Best Starting Wordle
If you’re like me, your entire newsfeed has been colonized by 5x5 matrices of green, yellow, and black cells. The Times describes the lexical fad as “a love story”, but many of us are just wondering along with WIRED what’s the best starting word?
USA Today suggests ADIEU as a first word to narrow down vowels early on. This feels attractive since we know one of AEIOUY must occur in the word, except the game itself doesn’t care about vowels.
So the next idea I’ve heard is to eschew vowels and just look at overall English letter frequencies in dictionaries, with E being the most common letter (11%) followed by R (9.1%), A (7.8%), N (7.2%), and T (6.7%). Unfortunately this isn’t quite right either since Wordle has a very specific dictionary and, perhaps more importantly, some letters often appear in combination together so trying both doesn’t necessarily reveal the most information.
Instead we could try to guarantee to eliminate the most words possible at each possible guess. For any given starting word the worst-case scenario is getting zero letters correct, so we want to see what five letters eliminate the most words when absent.

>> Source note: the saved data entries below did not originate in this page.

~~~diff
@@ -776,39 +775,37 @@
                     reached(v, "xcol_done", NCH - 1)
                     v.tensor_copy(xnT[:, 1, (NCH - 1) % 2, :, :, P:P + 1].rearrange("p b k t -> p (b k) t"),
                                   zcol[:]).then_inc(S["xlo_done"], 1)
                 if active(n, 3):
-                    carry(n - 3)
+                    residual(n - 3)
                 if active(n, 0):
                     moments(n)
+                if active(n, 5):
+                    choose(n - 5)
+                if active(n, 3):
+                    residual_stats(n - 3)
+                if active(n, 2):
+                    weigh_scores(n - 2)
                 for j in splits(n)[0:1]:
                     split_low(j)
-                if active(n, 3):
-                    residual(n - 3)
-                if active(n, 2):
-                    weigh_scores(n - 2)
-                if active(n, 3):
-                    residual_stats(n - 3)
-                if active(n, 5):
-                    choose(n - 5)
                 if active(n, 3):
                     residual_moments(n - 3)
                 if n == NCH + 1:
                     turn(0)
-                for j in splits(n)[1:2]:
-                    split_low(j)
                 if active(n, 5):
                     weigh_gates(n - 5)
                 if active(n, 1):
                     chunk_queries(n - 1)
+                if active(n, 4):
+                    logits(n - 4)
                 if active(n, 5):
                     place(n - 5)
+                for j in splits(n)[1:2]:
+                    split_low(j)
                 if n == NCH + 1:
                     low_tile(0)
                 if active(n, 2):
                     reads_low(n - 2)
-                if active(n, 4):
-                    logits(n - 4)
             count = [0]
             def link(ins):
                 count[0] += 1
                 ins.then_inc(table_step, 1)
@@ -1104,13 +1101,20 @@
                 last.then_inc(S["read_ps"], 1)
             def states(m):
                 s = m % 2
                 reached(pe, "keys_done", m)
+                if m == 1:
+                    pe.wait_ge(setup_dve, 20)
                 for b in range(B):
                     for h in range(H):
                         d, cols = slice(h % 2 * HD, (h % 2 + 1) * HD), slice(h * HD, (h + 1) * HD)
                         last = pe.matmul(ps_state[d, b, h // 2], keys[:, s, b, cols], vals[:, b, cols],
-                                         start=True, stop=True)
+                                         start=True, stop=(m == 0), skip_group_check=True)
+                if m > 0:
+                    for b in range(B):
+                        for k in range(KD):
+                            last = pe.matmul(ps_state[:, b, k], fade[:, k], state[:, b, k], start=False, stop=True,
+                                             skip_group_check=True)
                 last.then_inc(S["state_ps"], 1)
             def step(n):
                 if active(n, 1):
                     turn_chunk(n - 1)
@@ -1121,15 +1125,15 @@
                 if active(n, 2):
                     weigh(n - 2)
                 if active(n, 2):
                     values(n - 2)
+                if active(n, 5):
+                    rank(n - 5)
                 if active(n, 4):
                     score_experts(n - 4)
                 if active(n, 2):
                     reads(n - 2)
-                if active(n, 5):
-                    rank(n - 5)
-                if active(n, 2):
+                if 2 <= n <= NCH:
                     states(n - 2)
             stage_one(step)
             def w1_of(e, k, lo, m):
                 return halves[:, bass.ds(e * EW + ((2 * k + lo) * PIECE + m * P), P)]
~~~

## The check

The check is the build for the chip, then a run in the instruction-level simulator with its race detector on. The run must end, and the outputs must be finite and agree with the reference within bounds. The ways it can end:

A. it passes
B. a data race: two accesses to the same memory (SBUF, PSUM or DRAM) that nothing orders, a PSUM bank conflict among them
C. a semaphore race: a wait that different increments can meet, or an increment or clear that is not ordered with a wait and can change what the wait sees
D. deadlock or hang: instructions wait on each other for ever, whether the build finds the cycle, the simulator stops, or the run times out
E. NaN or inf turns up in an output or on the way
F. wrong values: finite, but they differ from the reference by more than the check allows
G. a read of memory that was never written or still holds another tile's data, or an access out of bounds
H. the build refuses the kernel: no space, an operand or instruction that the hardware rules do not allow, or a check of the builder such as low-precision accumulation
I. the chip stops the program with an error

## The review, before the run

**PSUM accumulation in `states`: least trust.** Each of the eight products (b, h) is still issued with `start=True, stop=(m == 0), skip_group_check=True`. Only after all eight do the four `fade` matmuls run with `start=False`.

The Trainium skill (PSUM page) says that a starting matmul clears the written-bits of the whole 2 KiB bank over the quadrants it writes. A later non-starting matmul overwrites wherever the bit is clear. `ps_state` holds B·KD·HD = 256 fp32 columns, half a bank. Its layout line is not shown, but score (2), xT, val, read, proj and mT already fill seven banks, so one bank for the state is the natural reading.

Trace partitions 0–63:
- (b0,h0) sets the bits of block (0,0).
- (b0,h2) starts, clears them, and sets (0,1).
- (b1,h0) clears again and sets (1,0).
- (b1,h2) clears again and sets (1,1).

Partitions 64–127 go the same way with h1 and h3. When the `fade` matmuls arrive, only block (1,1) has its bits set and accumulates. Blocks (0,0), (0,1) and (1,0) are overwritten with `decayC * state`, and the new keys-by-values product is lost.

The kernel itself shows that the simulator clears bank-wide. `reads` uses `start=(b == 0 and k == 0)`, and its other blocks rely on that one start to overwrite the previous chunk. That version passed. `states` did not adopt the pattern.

This is related to overall letter frequency but, as described above, the peculiarities of the game make it subtly different.
And the winner is…
AESIR, ARISE, RAISE, REAIS, or SERAI eliminate the most words even if they lack matching characters.
Sorry ADIEU (#907), INERT (#644), SLATE (#170), and other suggestions I’ve read.
I should note that, in the first round, anagrams are ranked the same since we just care about the case when nothing matches. I’m not sure it matters much to differentiate within anagrams (e.g. whether AESIR is preferable to RISEN) since the usefulness of information gained would be inversely proportional to the odds of obtaining that information. But hey, I’m lazy and not writing a formal proof.
Of course, there is one advantage to be had by RAISE and ARISE: they’re potential winners. Once every ~772 days you’ll score an elusive 1/6.
Okay, great, but what about the second word?
After solving the opening move, I next wondered whether it can be worth a gambit on the second word: a play that doesn’t include all known letters. A word known to be a loser but that might reveal more information.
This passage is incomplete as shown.